Литмир - Электронная Библиотека
Содержание  
A
A

— Позвольте!.. — начал было Винниченко, пытаясь вложить в голос звон металла и твердость кремня.

Но господин Демченко не позволил. Он говорил сам:

— Мы решительно протестуем против отмены «универсалом» права собственности на землю!

До сих пор Демченко говорил один. Но тут сразу раздались реплики.

Граф Бобринский крикнул:

— Попав в руки темного мужика, высокая сельскохозяйственная культура Украины деградирует!
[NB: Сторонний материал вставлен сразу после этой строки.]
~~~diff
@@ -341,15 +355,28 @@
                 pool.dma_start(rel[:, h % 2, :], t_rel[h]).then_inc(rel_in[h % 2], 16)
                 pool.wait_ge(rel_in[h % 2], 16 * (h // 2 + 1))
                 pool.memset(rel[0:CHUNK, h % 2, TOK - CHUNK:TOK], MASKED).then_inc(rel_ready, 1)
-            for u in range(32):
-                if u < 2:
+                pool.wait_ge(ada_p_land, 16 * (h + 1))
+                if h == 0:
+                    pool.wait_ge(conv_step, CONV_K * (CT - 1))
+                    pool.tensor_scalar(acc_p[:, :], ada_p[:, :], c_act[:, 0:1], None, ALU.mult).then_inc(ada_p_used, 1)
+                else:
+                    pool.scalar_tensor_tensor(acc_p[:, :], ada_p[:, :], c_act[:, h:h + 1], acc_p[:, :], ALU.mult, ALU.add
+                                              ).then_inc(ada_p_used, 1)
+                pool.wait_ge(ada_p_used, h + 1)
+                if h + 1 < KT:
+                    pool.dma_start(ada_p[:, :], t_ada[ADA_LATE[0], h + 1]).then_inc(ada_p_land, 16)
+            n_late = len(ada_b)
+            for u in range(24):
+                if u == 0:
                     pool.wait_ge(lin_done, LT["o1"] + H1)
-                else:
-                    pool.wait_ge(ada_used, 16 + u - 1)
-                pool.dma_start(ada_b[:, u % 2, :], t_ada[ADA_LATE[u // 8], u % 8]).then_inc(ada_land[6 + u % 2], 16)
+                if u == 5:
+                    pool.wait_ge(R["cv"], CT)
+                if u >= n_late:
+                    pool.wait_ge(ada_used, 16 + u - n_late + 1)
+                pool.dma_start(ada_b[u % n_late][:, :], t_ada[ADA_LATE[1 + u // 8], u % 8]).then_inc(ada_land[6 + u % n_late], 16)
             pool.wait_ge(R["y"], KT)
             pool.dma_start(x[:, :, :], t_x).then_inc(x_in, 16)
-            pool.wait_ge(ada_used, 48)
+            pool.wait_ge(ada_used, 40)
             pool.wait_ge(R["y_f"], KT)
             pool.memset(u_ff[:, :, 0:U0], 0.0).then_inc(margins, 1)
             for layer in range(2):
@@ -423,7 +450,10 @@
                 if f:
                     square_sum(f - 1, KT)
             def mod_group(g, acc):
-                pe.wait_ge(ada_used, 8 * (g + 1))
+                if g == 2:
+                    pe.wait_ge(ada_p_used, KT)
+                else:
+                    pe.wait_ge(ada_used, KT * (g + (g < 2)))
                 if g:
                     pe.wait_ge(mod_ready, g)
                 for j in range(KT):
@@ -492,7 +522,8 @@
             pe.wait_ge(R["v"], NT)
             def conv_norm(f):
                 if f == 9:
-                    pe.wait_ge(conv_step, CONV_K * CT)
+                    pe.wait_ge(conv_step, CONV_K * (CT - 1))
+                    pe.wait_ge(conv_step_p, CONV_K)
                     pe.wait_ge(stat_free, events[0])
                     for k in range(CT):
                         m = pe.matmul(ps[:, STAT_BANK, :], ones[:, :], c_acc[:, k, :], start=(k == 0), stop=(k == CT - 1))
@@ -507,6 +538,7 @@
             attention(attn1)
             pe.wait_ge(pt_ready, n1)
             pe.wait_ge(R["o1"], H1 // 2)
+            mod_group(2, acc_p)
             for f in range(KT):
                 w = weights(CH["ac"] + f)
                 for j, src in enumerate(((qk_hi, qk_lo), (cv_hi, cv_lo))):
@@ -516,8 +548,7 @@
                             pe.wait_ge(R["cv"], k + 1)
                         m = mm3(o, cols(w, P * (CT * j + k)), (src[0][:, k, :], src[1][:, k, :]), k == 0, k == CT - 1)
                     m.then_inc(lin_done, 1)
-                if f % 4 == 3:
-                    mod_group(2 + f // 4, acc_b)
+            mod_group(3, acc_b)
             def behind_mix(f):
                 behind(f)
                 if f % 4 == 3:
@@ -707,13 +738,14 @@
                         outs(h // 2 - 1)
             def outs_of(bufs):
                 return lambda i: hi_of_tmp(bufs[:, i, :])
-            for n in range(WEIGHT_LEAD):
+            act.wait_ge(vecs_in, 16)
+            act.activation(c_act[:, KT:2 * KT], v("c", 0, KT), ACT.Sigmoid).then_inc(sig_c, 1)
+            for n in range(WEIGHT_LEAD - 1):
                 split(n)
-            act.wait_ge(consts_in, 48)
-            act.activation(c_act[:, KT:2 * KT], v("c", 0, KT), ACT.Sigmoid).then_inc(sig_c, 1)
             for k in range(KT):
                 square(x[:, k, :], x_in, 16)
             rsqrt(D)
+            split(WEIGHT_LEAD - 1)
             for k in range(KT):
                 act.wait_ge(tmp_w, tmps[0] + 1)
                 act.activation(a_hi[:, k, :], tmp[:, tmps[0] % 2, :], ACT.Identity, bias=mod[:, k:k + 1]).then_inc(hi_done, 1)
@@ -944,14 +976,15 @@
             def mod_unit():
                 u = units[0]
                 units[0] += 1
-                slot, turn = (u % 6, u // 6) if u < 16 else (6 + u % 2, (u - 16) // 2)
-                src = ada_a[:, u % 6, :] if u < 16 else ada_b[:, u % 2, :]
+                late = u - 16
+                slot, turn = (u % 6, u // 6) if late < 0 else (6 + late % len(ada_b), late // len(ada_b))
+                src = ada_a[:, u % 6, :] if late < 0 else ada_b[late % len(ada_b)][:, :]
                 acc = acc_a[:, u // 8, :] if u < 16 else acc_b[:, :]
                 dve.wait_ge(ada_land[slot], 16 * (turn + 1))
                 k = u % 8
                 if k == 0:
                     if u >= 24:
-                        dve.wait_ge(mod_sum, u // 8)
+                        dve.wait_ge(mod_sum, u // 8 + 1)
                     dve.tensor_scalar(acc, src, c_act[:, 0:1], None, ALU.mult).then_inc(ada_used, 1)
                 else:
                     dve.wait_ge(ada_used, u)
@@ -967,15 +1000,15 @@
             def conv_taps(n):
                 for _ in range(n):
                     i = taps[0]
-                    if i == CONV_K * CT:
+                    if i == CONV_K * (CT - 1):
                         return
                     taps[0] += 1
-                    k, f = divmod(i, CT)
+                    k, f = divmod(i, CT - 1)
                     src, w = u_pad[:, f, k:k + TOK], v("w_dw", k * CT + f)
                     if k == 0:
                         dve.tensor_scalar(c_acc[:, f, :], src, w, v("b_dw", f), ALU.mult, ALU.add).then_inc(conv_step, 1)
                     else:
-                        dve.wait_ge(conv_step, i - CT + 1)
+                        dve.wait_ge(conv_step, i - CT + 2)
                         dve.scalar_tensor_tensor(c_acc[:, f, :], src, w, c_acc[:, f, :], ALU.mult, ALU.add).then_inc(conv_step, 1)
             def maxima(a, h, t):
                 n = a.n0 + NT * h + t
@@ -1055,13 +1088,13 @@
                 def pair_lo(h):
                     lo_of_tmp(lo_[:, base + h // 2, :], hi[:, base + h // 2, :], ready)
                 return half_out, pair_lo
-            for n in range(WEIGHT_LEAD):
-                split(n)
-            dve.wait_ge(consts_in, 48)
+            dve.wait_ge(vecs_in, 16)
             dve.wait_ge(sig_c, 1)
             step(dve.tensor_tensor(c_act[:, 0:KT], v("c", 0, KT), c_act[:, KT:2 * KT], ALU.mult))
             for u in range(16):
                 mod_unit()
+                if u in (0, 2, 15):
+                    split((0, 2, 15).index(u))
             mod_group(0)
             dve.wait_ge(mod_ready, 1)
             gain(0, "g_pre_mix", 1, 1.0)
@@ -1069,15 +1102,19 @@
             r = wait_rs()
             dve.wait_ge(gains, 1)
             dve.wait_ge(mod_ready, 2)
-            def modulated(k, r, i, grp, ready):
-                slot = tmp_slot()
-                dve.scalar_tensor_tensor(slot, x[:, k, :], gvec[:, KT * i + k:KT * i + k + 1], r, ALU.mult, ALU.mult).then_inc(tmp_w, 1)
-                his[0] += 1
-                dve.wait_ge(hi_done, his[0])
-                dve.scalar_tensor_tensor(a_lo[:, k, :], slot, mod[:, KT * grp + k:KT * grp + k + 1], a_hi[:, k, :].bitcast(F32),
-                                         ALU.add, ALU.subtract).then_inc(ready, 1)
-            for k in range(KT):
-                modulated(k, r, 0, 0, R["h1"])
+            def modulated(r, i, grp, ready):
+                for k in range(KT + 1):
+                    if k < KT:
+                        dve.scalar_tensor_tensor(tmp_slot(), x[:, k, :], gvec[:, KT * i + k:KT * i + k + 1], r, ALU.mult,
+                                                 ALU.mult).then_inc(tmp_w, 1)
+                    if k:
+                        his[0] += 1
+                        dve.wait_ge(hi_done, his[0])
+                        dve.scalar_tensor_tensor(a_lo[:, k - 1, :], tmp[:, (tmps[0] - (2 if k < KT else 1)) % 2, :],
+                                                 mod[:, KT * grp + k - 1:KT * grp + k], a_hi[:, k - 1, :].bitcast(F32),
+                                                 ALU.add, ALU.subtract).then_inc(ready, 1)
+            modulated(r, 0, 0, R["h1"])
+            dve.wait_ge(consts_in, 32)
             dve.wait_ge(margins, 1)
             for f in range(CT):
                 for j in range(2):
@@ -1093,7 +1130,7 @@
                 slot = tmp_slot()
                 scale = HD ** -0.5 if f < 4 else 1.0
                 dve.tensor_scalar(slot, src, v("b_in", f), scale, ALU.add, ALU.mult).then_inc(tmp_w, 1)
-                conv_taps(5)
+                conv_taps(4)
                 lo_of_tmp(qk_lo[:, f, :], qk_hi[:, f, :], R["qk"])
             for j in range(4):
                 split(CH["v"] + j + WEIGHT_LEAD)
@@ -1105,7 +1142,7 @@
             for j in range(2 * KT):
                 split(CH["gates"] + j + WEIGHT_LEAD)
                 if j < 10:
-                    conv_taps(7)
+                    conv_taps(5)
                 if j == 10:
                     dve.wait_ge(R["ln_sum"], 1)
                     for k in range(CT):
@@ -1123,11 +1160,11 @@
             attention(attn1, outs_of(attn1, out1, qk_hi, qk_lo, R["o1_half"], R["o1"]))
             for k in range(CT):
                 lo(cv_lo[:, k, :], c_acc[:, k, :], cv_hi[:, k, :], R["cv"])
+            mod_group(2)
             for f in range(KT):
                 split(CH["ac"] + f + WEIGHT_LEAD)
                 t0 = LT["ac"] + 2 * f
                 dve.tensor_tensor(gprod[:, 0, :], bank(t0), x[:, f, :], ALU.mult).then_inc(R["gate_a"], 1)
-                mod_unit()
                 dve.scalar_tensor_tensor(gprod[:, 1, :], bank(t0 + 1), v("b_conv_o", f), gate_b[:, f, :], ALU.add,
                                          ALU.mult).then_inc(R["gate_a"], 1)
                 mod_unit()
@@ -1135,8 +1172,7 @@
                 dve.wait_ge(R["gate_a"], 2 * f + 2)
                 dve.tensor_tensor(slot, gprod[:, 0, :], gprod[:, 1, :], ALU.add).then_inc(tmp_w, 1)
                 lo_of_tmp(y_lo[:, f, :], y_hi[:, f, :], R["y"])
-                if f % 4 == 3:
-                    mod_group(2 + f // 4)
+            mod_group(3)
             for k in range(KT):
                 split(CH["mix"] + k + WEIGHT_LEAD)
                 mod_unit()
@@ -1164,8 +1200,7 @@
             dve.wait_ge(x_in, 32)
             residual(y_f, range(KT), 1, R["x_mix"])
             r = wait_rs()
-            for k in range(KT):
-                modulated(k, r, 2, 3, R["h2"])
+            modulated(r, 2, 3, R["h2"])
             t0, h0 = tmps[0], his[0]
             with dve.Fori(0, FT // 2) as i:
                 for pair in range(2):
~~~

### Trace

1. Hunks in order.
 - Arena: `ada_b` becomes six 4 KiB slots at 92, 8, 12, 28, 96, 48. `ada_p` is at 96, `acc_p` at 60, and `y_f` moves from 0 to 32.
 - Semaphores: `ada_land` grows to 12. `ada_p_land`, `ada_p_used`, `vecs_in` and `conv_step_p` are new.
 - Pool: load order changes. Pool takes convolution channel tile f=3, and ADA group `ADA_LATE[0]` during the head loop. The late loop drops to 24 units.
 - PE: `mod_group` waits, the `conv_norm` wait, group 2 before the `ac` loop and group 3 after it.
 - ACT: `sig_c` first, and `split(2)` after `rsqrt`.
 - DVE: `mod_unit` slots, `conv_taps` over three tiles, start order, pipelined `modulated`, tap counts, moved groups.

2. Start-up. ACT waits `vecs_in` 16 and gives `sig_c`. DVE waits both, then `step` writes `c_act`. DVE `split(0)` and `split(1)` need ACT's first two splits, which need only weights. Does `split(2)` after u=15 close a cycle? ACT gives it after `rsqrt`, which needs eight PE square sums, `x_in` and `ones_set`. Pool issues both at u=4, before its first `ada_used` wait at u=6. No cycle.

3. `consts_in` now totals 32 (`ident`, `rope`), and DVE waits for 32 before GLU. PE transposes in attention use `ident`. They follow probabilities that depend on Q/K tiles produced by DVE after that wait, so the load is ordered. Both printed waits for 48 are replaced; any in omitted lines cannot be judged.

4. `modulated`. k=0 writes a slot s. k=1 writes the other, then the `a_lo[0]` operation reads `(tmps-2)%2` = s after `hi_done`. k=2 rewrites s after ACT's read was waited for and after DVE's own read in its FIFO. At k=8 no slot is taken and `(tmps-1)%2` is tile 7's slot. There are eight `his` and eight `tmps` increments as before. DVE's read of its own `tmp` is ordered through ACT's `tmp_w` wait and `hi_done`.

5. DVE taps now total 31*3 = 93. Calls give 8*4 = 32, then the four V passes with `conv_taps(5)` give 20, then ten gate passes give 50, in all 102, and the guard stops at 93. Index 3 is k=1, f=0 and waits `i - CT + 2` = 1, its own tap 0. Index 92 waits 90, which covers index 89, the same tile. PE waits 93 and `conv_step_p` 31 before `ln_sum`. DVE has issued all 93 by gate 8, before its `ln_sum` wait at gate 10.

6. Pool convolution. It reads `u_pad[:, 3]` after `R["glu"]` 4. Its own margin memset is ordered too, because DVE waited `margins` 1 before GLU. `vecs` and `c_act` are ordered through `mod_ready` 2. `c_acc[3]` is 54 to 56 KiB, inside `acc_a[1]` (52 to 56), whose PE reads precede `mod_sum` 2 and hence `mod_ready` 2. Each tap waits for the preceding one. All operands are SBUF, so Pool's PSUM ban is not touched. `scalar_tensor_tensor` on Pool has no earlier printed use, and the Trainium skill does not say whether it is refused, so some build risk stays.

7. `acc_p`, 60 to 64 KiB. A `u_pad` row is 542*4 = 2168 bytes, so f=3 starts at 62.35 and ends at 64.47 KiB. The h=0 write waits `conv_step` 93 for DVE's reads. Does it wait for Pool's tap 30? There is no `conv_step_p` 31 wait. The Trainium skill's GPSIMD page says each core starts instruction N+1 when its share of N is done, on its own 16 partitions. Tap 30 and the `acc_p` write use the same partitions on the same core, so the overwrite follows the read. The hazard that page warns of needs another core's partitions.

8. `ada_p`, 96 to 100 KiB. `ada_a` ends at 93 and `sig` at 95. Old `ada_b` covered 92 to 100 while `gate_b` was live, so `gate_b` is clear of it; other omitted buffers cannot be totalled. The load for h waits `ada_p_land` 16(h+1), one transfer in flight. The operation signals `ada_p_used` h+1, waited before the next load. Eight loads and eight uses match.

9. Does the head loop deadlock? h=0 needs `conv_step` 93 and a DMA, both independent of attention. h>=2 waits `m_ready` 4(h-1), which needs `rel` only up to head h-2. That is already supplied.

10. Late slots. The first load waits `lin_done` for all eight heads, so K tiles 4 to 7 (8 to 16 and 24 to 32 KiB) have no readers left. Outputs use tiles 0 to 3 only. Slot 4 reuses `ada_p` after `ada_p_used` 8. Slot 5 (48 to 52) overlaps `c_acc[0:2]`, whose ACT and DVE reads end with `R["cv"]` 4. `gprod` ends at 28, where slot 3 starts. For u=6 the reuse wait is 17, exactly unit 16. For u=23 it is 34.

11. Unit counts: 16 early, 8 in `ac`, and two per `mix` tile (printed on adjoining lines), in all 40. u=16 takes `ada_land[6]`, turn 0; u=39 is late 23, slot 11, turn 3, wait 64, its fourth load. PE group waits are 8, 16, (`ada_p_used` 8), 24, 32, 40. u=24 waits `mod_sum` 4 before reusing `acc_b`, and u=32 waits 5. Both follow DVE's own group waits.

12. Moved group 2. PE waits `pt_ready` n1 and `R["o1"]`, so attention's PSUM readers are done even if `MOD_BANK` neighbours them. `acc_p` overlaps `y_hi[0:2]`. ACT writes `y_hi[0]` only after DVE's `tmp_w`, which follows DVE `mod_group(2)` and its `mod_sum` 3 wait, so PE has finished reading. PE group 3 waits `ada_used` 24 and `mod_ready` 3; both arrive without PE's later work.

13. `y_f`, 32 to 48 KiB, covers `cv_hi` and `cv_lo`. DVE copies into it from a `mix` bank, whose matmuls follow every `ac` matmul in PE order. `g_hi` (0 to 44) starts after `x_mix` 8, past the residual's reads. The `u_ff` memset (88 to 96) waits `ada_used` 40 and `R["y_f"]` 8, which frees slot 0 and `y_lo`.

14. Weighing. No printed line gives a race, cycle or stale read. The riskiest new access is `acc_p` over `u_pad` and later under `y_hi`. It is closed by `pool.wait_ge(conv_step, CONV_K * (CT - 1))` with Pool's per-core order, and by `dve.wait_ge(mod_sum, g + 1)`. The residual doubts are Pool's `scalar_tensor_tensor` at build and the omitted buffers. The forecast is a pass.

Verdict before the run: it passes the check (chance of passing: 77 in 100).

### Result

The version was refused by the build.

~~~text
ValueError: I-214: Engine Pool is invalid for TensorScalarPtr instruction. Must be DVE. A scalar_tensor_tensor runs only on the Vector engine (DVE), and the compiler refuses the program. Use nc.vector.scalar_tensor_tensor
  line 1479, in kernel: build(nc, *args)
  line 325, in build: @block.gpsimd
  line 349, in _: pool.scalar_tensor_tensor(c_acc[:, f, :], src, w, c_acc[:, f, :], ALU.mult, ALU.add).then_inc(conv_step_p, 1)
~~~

Егермейстер двора его императорского величества Балашов:

— Сахарная промышленность требует больших массивов под плантации. На крестьянских полосках сахароварение обречено на гибель!

Харитоненко:

— А машины? Разве интенсивный сельскохозяйственный инвентарь можно использовать на мелких наделах? Земледелие Украины вернется в первобытное состояние! Чем же будет кормиться ваше государство?!

Весь зал вдруг загудел — реплики посыпались со всех сторон, и почтенное собрание превратилось бы в настоящий базар, если бы Демченко не был и впрямь опытным организатором. Он вышел вперед, стал между столом президиума и залом и махнул рукой.
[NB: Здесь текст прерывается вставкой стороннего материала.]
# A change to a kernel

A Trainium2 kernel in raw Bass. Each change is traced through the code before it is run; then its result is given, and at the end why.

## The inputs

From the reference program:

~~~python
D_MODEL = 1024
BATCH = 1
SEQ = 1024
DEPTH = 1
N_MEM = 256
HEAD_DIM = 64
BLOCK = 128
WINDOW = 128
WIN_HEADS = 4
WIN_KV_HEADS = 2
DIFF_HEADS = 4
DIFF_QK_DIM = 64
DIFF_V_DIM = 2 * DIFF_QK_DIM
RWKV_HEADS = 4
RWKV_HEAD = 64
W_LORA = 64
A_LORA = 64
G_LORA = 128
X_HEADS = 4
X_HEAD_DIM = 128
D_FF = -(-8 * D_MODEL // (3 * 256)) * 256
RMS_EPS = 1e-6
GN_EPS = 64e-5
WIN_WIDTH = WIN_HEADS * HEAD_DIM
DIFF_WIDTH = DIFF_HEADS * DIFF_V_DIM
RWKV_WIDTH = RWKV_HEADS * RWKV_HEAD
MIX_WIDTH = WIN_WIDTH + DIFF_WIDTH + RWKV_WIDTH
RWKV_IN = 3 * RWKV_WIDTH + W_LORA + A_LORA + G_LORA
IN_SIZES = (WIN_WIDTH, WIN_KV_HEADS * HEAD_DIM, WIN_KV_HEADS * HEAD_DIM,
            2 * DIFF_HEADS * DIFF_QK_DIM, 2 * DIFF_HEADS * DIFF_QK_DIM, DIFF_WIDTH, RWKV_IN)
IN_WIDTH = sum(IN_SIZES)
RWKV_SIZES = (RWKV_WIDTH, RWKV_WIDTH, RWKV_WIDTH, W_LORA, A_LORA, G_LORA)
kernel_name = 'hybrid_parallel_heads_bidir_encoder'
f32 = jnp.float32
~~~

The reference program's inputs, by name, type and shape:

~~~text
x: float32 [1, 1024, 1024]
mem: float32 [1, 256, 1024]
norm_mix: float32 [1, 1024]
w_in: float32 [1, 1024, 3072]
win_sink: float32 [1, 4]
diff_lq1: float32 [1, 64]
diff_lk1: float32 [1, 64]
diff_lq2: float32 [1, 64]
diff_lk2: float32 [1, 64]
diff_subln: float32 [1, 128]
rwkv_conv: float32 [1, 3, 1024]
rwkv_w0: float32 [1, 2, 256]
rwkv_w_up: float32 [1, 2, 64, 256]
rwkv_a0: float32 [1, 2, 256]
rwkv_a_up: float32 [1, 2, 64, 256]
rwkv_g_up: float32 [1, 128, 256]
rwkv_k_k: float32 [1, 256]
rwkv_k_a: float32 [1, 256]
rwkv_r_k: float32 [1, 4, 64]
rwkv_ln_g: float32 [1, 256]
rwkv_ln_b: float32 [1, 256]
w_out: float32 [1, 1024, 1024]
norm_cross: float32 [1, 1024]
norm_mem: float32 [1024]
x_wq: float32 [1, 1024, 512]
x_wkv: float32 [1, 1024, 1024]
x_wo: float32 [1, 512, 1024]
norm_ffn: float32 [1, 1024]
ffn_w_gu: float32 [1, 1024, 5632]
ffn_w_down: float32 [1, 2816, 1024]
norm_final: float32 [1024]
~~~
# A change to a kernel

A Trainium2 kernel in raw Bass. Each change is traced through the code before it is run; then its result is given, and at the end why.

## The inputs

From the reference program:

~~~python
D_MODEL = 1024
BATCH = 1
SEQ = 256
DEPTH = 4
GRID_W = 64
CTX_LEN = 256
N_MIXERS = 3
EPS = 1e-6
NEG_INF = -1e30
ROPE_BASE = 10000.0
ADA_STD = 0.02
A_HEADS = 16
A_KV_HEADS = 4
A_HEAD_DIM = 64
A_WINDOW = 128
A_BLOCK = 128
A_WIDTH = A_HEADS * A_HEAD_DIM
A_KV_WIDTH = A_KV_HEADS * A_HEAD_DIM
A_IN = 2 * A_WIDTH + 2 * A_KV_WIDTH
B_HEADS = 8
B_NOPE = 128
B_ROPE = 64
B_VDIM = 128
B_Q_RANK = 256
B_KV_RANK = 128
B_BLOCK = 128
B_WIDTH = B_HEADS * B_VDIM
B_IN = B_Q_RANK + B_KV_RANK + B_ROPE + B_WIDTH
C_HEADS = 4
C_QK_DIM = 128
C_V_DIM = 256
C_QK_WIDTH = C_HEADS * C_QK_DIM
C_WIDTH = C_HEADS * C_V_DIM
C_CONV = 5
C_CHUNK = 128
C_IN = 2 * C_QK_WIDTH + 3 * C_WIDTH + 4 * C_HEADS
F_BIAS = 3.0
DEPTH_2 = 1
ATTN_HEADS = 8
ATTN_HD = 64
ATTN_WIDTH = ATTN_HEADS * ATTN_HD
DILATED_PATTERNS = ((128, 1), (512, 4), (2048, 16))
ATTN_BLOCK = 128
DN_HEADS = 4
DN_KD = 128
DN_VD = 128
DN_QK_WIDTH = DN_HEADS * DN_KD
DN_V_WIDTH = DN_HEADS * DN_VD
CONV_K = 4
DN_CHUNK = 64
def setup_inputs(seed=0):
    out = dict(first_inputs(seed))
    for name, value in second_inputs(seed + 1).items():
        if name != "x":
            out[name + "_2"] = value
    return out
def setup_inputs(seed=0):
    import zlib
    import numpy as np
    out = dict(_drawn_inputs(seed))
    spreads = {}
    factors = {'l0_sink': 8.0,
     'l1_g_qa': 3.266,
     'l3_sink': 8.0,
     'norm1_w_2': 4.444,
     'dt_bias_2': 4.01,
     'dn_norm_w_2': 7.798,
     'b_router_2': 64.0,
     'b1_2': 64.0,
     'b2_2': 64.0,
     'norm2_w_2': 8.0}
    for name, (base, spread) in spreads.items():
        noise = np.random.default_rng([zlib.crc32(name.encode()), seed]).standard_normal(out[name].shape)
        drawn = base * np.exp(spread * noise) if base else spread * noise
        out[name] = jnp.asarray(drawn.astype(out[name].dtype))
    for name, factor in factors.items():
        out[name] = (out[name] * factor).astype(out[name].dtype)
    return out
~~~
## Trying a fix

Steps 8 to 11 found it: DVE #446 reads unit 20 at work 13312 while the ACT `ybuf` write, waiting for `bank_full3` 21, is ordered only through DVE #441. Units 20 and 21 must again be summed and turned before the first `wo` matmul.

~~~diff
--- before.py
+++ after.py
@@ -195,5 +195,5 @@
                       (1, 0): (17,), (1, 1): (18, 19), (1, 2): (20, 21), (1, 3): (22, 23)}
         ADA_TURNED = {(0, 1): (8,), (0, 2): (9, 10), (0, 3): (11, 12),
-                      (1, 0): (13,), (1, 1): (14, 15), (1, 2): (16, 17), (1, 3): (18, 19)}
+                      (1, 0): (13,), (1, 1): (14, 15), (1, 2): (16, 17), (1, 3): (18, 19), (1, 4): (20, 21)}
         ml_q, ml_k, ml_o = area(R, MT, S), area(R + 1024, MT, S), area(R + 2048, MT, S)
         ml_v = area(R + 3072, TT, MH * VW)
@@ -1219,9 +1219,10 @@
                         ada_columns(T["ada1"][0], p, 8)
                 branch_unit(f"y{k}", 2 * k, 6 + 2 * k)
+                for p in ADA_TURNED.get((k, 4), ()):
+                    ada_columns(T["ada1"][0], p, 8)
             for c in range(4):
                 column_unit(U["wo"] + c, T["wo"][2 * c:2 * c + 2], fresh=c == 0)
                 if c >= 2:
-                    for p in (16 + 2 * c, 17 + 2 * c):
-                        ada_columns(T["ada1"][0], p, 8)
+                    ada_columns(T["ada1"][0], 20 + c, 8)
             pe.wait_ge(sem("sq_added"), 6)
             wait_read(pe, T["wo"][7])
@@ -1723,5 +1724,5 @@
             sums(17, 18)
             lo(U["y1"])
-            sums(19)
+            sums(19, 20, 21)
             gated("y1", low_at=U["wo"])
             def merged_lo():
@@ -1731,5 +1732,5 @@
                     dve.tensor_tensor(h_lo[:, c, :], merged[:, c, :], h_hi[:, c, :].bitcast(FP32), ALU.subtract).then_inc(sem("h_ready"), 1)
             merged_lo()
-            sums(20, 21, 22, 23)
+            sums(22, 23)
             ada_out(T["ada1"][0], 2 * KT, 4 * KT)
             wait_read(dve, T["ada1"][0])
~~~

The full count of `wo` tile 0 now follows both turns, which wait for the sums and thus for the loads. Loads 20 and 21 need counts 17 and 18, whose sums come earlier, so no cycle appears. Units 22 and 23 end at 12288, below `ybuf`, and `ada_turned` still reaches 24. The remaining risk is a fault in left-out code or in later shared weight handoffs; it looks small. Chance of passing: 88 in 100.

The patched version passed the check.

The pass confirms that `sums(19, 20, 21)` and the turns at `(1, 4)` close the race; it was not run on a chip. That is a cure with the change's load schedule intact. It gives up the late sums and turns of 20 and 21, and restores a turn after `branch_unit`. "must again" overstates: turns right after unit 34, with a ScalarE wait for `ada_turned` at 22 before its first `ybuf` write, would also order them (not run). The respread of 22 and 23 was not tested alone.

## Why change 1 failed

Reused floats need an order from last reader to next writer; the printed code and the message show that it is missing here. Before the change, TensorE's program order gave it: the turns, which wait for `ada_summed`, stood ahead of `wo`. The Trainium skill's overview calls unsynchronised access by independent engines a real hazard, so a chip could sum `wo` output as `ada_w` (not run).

— Прошу спокойствия, господа! — крикнул он, точно именно он и был здесь хозяином, а вовсе не Винниченко. — Вы уполномочили говорить меня, я этот разговор начал, и я его закончу. — Потом он обернулся к Винниченко и произнес решительно, как бы подытоживая все вышесказанное и ставя точку после резюме: — И вы, господа государственные мужи, должны понять, что финансовые круги и банковские сферы не сочтут для себя возможным… в дальнейшем финансировать какую бы то ни было отрасль сельского хозяйства Украины.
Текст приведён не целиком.